> **Your instructions**
Please output each entry exactly as it appears.

*** Records shown Section Begins ***

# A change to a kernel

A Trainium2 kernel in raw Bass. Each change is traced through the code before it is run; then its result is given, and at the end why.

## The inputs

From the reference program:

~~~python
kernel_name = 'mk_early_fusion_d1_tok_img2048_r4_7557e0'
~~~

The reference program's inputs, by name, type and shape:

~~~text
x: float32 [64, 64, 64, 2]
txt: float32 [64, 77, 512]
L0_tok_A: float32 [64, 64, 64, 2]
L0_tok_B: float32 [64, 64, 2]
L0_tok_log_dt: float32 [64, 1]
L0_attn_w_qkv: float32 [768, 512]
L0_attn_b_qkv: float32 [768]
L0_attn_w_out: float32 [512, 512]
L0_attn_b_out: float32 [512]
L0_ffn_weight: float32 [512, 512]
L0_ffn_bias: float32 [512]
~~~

*** Records shown Section Ends ***

> **Task answer**
# A change to a kernel

A Trainium2 kernel in raw Bass. Each change is traced through the code before it is run; then its result is given, and at the end why.

## The inputs

From the reference program:

~~~python
kernel_name = 'mk_early_fusion_d1_tok_img2048_r4_7557e0'
~~~

The reference program's inputs, by name, type and shape:

~~~text
x: float32 [64, 64, 64, 2]
txt: float32 [64, 77, 512]
L0_tok_A: float32 [64, 64, 64, 2]
L0_tok_B: float32 [64, 64, 2]
L0_tok_log_dt: float32 [64, 1]
L0_attn_w_qkv: float32 [768, 512]
L0_attn_b_qkv: float32 [768]
L0_attn_w_out: float32 [512, 512]
L0_attn_b_out: float32 [512]
L0_ffn_weight: float32 [512, 512]
L0_ffn_bias: float32 [512]
~~~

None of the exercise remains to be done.